- [Exercise aim]
What's needed is a full, exact retyping of the records.

- [Data provided]
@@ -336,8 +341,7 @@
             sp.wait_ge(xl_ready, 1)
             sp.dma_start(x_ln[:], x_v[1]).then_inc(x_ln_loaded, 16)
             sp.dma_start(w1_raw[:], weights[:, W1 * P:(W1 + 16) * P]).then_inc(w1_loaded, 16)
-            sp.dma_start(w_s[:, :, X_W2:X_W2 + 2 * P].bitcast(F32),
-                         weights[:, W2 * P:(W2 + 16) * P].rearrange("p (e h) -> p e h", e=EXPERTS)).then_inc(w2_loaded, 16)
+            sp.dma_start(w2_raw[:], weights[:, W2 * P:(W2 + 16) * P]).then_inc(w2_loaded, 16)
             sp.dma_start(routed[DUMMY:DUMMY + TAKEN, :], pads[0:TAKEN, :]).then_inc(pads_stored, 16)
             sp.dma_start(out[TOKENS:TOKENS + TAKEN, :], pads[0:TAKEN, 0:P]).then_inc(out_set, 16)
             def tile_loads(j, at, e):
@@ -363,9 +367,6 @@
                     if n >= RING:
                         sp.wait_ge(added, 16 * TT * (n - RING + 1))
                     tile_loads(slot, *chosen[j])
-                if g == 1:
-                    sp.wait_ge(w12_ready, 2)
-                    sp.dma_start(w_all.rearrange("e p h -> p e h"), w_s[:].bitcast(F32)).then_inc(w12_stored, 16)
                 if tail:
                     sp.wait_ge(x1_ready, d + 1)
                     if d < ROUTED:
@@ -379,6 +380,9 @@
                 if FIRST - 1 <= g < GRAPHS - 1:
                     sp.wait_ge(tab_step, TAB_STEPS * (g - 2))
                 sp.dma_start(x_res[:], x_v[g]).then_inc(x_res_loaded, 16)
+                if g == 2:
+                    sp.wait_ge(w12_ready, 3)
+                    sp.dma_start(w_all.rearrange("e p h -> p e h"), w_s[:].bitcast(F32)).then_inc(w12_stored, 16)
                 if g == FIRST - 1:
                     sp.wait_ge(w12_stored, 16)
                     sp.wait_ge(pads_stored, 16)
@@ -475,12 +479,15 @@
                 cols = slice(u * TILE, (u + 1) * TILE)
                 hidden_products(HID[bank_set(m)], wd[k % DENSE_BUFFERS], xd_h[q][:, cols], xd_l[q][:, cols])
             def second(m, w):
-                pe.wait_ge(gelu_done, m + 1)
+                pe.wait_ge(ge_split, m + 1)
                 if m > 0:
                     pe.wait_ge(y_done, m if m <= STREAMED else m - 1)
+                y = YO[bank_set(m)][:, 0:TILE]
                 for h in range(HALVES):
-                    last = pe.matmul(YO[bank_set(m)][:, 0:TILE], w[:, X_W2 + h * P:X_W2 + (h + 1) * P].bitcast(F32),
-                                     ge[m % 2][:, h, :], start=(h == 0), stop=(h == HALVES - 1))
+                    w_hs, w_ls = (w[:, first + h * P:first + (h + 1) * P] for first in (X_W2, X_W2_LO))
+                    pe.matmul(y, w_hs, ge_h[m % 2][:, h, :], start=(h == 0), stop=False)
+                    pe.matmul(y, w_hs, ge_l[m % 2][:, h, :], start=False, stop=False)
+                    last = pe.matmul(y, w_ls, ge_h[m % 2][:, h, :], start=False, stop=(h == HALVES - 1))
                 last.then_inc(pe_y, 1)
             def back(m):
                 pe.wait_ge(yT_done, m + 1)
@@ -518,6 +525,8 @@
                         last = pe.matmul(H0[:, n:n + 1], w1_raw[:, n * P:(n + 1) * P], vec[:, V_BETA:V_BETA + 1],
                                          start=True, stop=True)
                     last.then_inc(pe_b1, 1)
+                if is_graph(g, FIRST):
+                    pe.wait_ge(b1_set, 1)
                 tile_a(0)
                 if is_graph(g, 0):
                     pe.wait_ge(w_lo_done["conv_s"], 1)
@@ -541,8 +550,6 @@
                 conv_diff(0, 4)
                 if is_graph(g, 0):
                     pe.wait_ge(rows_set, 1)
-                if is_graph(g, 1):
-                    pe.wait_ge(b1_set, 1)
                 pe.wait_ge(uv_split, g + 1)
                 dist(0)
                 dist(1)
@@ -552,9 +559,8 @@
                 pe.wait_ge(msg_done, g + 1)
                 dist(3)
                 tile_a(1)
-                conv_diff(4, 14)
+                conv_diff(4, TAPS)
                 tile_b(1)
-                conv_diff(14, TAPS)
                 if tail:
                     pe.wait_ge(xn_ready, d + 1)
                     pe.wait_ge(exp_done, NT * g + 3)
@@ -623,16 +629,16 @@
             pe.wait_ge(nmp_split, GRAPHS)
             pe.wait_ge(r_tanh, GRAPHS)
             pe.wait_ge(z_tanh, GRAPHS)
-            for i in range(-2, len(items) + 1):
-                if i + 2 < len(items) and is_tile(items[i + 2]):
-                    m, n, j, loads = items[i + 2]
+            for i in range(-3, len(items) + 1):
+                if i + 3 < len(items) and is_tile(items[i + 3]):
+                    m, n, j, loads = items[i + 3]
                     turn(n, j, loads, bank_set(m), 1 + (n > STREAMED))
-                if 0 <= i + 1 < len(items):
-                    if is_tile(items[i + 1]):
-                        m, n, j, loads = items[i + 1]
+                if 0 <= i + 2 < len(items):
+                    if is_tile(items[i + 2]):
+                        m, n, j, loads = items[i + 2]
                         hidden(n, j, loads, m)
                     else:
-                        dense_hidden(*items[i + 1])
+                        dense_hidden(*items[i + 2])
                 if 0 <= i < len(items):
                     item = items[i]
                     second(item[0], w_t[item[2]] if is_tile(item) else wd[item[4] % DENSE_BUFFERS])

- [The answer]
@@ -336,8 +341,7 @@
             sp.wait_ge(xl_ready, 1)
             sp.dma_start(x_ln[:], x_v[1]).then_inc(x_ln_loaded, 16)
             sp.dma_start(w1_raw[:], weights[:, W1 * P:(W1 + 16) * P]).then_inc(w1_loaded, 16)
-            sp.dma_start(w_s[:, :, X_W2:X_W2 + 2 * P].bitcast(F32),
-                         weights[:, W2 * P:(W2 + 16) * P].rearrange("p (e h) -> p e h", e=EXPERTS)).then_inc(w2_loaded, 16)
+            sp.dma_start(w2_raw[:], weights[:, W2 * P:(W2 + 16) * P]).then_inc(w2_loaded, 16)
             sp.dma_start(routed[DUMMY:DUMMY + TAKEN, :], pads[0:TAKEN, :]).then_inc(pads_stored, 16)
             sp.dma_start(out[TOKENS:TOKENS + TAKEN, :], pads[0:TAKEN, 0:P]).then_inc(out_set, 16)
             def tile_loads(j, at, e):
@@ -363,9 +367,6 @@
                     if n >= RING:
                         sp.wait_ge(added, 16 * TT * (n - RING + 1))
                     tile_loads(slot, *chosen[j])
-                if g == 1:
-                    sp.wait_ge(w12_ready, 2)
-                    sp.dma_start(w_all.rearrange("e p h -> p e h"), w_s[:].bitcast(F32)).then_inc(w12_stored, 16)
                 if tail:
                     sp.wait_ge(x1_ready, d + 1)
                     if d < ROUTED:
@@ -379,6 +380,9 @@
                 if FIRST - 1 <= g < GRAPHS - 1:
                     sp.wait_ge(tab_step, TAB_STEPS * (g - 2))
                 sp.dma_start(x_res[:], x_v[g]).then_inc(x_res_loaded, 16)
+                if g == 2:
+                    sp.wait_ge(w12_ready, 3)
+                    sp.dma_start(w_all.rearrange("e p h -> p e h"), w_s[:].bitcast(F32)).then_inc(w12_stored, 16)
                 if g == FIRST - 1:
                     sp.wait_ge(w12_stored, 16)
                     sp.wait_ge(pads_stored, 16)
@@ -475,12 +479,15 @@
                 cols = slice(u * TILE, (u + 1) * TILE)
                 hidden_products(HID[bank_set(m)], wd[k % DENSE_BUFFERS], xd_h[q][:, cols], xd_l[q][:, cols])
             def second(m, w):
-                pe.wait_ge(gelu_done, m + 1)
+                pe.wait_ge(ge_split, m + 1)
                 if m > 0:
                     pe.wait_ge(y_done, m if m <= STREAMED else m - 1)
+                y = YO[bank_set(m)][:, 0:TILE]
                 for h in range(HALVES):
-                    last = pe.matmul(YO[bank_set(m)][:, 0:TILE], w[:, X_W2 + h * P:X_W2 + (h + 1) * P].bitcast(F32),
-                                     ge[m % 2][:, h, :], start=(h == 0), stop=(h == HALVES - 1))
+                    w_hs, w_ls = (w[:, first + h * P:first + (h + 1) * P] for first in (X_W2, X_W2_LO))
+                    pe.matmul(y, w_hs, ge_h[m % 2][:, h, :], start=(h == 0), stop=False)
+                    pe.matmul(y, w_hs, ge_l[m % 2][:, h, :], start=False, stop=False)
+                    last = pe.matmul(y, w_ls, ge_h[m % 2][:, h, :], start=False, stop=(h == HALVES - 1))
                 last.then_inc(pe_y, 1)
             def back(m):
                 pe.wait_ge(yT_done, m + 1)
@@ -518,6 +525,8 @@
                         last = pe.matmul(H0[:, n:n + 1], w1_raw[:, n * P:(n + 1) * P], vec[:, V_BETA:V_BETA + 1],
                                          start=True, stop=True)
                     last.then_inc(pe_b1, 1)
+                if is_graph(g, FIRST):
+                    pe.wait_ge(b1_set, 1)
                 tile_a(0)
                 if is_graph(g, 0):
                     pe.wait_ge(w_lo_done["conv_s"], 1)
@@ -541,8 +550,6 @@
                 conv_diff(0, 4)
                 if is_graph(g, 0):
                     pe.wait_ge(rows_set, 1)
-                if is_graph(g, 1):
-                    pe.wait_ge(b1_set, 1)
                 pe.wait_ge(uv_split, g + 1)
                 dist(0)
                 dist(1)
@@ -552,9 +559,8 @@
                 pe.wait_ge(msg_done, g + 1)
                 dist(3)
                 tile_a(1)
-                conv_diff(4, 14)
+                conv_diff(4, TAPS)
                 tile_b(1)
-                conv_diff(14, TAPS)
                 if tail:
                     pe.wait_ge(xn_ready, d + 1)
                     pe.wait_ge(exp_done, NT * g + 3)
@@ -623,16 +629,16 @@
             pe.wait_ge(nmp_split, GRAPHS)
             pe.wait_ge(r_tanh, GRAPHS)
             pe.wait_ge(z_tanh, GRAPHS)
-            for i in range(-2, len(items) + 1):
-                if i + 2 < len(items) and is_tile(items[i + 2]):
-                    m, n, j, loads = items[i + 2]
+            for i in range(-3, len(items) + 1):
+                if i + 3 < len(items) and is_tile(items[i + 3]):
+                    m, n, j, loads = items[i + 3]
                     turn(n, j, loads, bank_set(m), 1 + (n > STREAMED))
-                if 0 <= i + 1 < len(items):
-                    if is_tile(items[i + 1]):
-                        m, n, j, loads = items[i + 1]
+                if 0 <= i + 2 < len(items):
+                    if is_tile(items[i + 2]):
+                        m, n, j, loads = items[i + 2]
                         hidden(n, j, loads, m)
                     else:
-                        dense_hidden(*items[i + 1])
+                        dense_hidden(*items[i + 2])
                 if 0 <= i < len(items):
                     item = items[i]
                     second(item[0], w_t[item[2]] if is_tile(item) else wd[item[4] % DENSE_BUFFERS])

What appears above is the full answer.